Во втором акте Джульетта появляется на балконе, выходящем в сад, чтобы поговорить с Ромео. На голове у нее уже не было украшений, остались только цветы, да и те уже увядали. Сцена была полуосвещена, ибо действие происходит ночью; легкая тень, падающая на черты Коринны, делала их еще более мягкими и привлекательными. Голос Коринны, казалось, был еще мелодичнее, чем днем, на блистательном празднике. Ее поднятая рука словно взывала к звездам, как к единственным свидетелям, достойным слушать ее; и когда она проговорила: «Ромео! Ромео!» — то хотя Освальд был уверен, что она думает только о нем, он почувствовал укол ревности к имени другого, к имени, которое она повторяла с таким трогательным выражением. Освальд сидел прямо напротив балкона: актер, игравший Ромео, стоял несколько в тени, и взгляд Коринны не отрывался от Освальда, когда она произносила эти чудесные строки:
Когда она сказала: «Прости ж меня, прошу, и не считай за легкомыслие порыв мой страстный», в ее глазах зажглась такая нежная мольба, а при словах: «Прекрасный мой Монтекки!» — в ее голосе зазвучало такое благоговение перед своим возлюбленным, такая гордость своим выбором, что Освальд тоже почувствовал себя столь же гордым, сколь и счастливым. Он поднял склоненную в умилении голову; он казался себе властителем вселенной: ведь он царил в душе женщины, заключавшей в себе все сокровища мира.
Заметив, какое действие она производит на Освальда, Коринна, охваченная сердечным волнением, которое уже одно способно творить чудеса, воодушевлялась все больше и больше; и когда при приближении утра Джульетта слышит пение жаворонка — знак того, что Ромео должен покинуть ее, — голос Коринны стал волшебно прекрасным: он звучал как сама любовь, но в нем скрывалась и какая-то священная тайна, слышались какие-то воспоминания о небесах, предчувствие возвращения к ним и неземная тоска, какую испытывает изгнанная на землю душа, которую Божественная родина скоро должна призвать к себе. О, как была счастлива Коринна в тот день, когда она исполняла перед своим избранником столь благородную роль в такой чудесной трагедии! Сколько лет жизни должны были показаться ей тусклыми после подобного дня!

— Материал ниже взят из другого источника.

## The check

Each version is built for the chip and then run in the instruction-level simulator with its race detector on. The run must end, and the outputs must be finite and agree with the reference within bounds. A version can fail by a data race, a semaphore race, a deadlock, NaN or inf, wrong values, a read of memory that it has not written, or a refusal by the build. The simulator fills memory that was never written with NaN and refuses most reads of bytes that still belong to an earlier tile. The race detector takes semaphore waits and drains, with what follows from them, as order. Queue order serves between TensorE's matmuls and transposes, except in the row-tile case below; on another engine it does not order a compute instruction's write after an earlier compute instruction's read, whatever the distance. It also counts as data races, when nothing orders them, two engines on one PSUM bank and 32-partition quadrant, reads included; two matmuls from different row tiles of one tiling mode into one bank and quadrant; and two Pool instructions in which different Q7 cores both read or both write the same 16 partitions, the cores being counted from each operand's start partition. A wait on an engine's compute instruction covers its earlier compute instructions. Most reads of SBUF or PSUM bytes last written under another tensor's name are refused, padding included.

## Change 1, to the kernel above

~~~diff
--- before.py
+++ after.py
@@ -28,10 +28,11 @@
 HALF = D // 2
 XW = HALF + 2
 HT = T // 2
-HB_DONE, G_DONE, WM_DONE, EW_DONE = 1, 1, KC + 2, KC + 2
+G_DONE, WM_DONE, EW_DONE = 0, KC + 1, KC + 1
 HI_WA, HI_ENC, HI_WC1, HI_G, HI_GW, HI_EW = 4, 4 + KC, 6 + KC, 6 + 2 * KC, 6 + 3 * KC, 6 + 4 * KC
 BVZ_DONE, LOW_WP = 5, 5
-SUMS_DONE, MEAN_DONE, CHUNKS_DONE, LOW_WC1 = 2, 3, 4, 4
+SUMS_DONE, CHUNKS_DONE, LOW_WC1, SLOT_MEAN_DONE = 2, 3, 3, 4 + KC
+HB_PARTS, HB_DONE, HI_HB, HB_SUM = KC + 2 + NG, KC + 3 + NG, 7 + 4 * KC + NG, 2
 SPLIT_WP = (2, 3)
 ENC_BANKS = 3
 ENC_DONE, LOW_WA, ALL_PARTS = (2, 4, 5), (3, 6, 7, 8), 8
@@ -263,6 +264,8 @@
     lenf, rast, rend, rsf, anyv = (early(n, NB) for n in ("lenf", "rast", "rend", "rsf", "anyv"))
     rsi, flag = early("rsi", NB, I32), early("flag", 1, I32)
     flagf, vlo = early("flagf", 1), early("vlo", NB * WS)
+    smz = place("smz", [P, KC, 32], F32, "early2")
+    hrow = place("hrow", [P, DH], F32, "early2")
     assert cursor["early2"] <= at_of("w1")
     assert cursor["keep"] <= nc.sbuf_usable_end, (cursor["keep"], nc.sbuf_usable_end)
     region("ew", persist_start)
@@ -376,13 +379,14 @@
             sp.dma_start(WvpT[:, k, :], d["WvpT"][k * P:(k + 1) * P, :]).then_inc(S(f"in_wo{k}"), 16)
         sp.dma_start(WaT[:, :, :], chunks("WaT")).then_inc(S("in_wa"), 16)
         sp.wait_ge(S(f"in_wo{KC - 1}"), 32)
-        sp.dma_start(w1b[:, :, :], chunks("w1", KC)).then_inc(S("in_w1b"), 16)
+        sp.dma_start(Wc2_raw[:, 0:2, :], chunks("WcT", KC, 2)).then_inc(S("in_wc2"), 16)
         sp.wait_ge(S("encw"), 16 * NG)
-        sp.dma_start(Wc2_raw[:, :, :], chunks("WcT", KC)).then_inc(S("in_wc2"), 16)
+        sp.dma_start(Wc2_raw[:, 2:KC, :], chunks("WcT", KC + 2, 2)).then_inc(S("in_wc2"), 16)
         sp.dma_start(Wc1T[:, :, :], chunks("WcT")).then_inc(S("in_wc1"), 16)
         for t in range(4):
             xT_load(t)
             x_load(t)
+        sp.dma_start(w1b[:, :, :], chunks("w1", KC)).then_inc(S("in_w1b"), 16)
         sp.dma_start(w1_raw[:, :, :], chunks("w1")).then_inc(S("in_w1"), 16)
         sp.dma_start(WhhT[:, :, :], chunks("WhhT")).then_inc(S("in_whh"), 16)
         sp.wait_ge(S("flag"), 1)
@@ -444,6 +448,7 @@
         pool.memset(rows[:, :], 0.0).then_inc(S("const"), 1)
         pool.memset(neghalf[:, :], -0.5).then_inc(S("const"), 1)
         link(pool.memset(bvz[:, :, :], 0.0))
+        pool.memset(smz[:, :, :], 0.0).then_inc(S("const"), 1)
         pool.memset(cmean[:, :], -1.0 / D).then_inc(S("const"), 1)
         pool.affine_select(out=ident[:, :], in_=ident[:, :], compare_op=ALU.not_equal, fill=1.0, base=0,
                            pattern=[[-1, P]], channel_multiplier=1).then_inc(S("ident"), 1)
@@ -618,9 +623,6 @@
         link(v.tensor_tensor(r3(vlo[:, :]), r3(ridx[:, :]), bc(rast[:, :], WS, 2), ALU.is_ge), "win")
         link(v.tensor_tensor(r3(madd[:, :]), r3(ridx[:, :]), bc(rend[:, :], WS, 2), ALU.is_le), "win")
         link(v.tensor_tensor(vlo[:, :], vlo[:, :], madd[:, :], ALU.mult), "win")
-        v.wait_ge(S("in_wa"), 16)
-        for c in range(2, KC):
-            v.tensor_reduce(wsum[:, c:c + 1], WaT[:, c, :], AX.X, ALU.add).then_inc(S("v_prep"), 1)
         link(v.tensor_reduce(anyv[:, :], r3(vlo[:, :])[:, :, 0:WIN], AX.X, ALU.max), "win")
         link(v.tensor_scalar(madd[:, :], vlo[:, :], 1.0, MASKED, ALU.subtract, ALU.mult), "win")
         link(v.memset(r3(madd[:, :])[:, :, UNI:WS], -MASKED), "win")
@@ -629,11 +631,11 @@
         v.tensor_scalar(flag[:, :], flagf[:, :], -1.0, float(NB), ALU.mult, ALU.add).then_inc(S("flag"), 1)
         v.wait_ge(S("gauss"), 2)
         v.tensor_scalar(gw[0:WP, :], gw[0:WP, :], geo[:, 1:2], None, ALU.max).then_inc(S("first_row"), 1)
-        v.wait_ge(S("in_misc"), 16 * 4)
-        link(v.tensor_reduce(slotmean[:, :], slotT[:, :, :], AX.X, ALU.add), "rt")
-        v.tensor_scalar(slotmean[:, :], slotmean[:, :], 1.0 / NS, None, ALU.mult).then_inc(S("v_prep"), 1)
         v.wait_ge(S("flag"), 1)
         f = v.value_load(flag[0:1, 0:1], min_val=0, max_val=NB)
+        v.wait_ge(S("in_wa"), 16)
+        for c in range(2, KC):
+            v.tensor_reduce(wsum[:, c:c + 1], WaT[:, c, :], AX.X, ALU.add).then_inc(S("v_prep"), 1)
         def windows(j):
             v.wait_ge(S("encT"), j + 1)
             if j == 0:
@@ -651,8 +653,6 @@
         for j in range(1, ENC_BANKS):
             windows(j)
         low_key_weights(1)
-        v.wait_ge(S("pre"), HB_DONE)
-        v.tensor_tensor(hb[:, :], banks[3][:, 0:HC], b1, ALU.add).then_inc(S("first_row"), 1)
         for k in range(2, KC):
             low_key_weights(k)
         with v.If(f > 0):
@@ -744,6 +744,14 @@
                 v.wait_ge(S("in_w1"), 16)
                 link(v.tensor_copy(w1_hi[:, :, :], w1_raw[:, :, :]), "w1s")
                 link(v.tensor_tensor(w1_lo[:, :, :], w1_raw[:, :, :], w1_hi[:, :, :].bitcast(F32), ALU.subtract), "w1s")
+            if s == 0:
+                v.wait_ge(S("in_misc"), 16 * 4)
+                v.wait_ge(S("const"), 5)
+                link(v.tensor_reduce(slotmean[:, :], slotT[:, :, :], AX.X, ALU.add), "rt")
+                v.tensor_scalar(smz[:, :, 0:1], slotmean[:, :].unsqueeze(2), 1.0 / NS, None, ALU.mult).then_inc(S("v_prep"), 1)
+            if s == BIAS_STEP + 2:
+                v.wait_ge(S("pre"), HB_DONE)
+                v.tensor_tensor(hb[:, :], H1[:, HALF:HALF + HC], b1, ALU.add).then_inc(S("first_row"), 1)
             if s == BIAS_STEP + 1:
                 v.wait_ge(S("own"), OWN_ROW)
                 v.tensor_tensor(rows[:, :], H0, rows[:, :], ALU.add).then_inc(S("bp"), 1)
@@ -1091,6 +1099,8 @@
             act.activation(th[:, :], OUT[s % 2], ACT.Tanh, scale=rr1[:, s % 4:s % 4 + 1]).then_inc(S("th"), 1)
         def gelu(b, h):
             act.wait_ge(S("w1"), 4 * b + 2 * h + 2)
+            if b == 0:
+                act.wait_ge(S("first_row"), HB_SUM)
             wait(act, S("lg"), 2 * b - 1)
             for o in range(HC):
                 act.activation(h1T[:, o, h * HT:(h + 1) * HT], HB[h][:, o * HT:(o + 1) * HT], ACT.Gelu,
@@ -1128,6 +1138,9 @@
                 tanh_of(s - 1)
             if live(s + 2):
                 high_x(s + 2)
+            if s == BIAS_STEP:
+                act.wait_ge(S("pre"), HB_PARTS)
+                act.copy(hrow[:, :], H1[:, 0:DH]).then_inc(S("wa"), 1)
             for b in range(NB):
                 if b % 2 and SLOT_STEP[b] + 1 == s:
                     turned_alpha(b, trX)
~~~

Если бы лорд Нельвиль мог играть с Коринной в роли Ромео, ее наслаждение не было бы таким полным. Ей бы захотелось отбросить стихи, хотя бы и величайшего поэта, чтобы заговорить самой, от всего сердца; может быть, непобедимая робость сковала бы ее талант; она не посмела бы глядеть на Освальда из боязни выдать себя; наконец, жизненная правда, доведенная до такой степени, разрушила бы чары искусства; однако как было ей сладостно сознавать, что тот, кого она любит, находится здесь, меж тем как ею владеет восторг, который может внушить одна лишь поэзия! что она может предаться радости любви, не испытывая ни тревог, ни мучений, неизбежных в действительности; что чувства, какие она выражает, не имеют в себе ничего личного и ничего отвлеченного и она как бы говорит лорду Нельвилю: «Смотрите, как я умею любить!»

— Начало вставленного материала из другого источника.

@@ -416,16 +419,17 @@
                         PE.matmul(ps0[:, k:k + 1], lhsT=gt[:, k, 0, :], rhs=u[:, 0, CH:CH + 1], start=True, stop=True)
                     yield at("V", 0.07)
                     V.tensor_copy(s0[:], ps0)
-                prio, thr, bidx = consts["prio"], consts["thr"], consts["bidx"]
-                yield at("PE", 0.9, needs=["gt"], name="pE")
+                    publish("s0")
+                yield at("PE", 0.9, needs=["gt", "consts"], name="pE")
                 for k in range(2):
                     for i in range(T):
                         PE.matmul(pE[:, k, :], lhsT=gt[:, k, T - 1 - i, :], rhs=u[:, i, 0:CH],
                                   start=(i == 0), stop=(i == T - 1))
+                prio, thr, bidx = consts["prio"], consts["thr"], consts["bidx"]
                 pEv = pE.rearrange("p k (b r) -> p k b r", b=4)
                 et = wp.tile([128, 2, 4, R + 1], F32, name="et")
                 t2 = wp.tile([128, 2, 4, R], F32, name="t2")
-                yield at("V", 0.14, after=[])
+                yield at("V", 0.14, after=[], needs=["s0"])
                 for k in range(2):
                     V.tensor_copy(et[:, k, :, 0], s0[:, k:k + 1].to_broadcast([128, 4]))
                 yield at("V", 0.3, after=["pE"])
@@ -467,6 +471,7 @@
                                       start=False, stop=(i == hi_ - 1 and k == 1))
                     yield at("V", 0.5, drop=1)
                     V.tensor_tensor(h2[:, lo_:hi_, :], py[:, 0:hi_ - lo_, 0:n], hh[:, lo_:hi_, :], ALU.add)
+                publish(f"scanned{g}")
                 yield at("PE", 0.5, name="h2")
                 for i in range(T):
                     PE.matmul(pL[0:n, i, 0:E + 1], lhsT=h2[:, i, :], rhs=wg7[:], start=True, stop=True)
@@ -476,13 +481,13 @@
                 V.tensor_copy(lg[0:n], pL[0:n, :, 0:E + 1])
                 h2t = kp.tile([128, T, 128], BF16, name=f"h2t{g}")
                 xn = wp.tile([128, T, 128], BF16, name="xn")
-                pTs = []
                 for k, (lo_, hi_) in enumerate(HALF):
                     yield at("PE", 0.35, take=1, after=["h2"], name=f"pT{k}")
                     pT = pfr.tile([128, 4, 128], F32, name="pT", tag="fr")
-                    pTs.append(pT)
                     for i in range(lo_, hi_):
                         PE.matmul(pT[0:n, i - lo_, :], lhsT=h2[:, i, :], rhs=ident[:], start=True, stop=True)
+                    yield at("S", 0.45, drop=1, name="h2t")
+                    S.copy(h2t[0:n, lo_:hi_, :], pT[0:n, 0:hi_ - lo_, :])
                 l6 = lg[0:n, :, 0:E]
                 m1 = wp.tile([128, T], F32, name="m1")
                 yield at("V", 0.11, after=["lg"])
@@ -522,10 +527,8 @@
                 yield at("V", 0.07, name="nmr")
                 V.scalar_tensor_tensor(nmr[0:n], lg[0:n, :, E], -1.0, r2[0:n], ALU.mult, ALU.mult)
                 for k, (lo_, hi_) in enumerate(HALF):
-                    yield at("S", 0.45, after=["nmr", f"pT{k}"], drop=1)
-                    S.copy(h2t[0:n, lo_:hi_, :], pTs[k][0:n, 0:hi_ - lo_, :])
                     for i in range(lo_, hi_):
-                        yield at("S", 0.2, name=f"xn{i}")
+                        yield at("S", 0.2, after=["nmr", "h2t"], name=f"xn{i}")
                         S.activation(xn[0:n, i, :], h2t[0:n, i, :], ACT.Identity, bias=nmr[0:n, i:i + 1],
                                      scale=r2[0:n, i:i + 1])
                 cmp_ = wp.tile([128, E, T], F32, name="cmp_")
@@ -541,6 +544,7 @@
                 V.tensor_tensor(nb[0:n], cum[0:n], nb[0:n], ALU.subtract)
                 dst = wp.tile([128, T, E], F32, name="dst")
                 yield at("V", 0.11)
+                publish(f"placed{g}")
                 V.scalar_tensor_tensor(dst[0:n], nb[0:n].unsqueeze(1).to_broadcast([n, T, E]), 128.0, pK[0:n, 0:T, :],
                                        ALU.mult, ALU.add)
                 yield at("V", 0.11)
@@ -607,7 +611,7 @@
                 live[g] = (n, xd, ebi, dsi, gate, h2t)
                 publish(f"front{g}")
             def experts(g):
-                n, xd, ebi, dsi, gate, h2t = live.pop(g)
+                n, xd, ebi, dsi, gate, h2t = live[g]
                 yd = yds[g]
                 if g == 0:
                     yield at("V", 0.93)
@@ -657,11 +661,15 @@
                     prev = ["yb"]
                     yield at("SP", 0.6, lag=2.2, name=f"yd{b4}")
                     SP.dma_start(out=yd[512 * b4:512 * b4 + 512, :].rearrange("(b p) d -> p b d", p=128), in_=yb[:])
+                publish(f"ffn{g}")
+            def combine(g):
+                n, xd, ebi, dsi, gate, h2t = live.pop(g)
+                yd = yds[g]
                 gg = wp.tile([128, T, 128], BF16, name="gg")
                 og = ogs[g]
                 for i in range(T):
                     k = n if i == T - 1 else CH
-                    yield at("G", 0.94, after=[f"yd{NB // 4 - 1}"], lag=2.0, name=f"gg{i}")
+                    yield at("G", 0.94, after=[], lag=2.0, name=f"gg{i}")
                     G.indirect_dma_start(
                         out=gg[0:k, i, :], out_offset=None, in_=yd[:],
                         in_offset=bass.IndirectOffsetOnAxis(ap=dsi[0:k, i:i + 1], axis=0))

Немыслимо быть довольным своей участью, находясь в положении Коринны: увлечение страстью, сменяемое томлением робости, доставляет слишком много горьких минут, слишком часто принуждает смиряться. Но показаться на сцене в облике совершенного существа, нимало не притворяясь при этом; выказывать свое чувство и сохранять при этом спокойствие, столь часто покидающее того, кто любит; наконец, жить хоть некоторое время тою жизнью, которая может пригрезиться лишь в самых пылких мечтах, — вот какую чистую радость вкушала Коринна в роли Джульетты! К этому присоединялось упоение успехом и аплодисментами, которые она повергала к ногам Освальда: за его одобрительный взгляд она готова была отдать всю свою славу. Ах, по крайней мере одно лишь мгновение была счастлива Коринна! ценой своего покоя она изведала душевное блаженство, к которому раньше столь тщетно стремилась и которое ей суждено было отныне вечно оплакивать.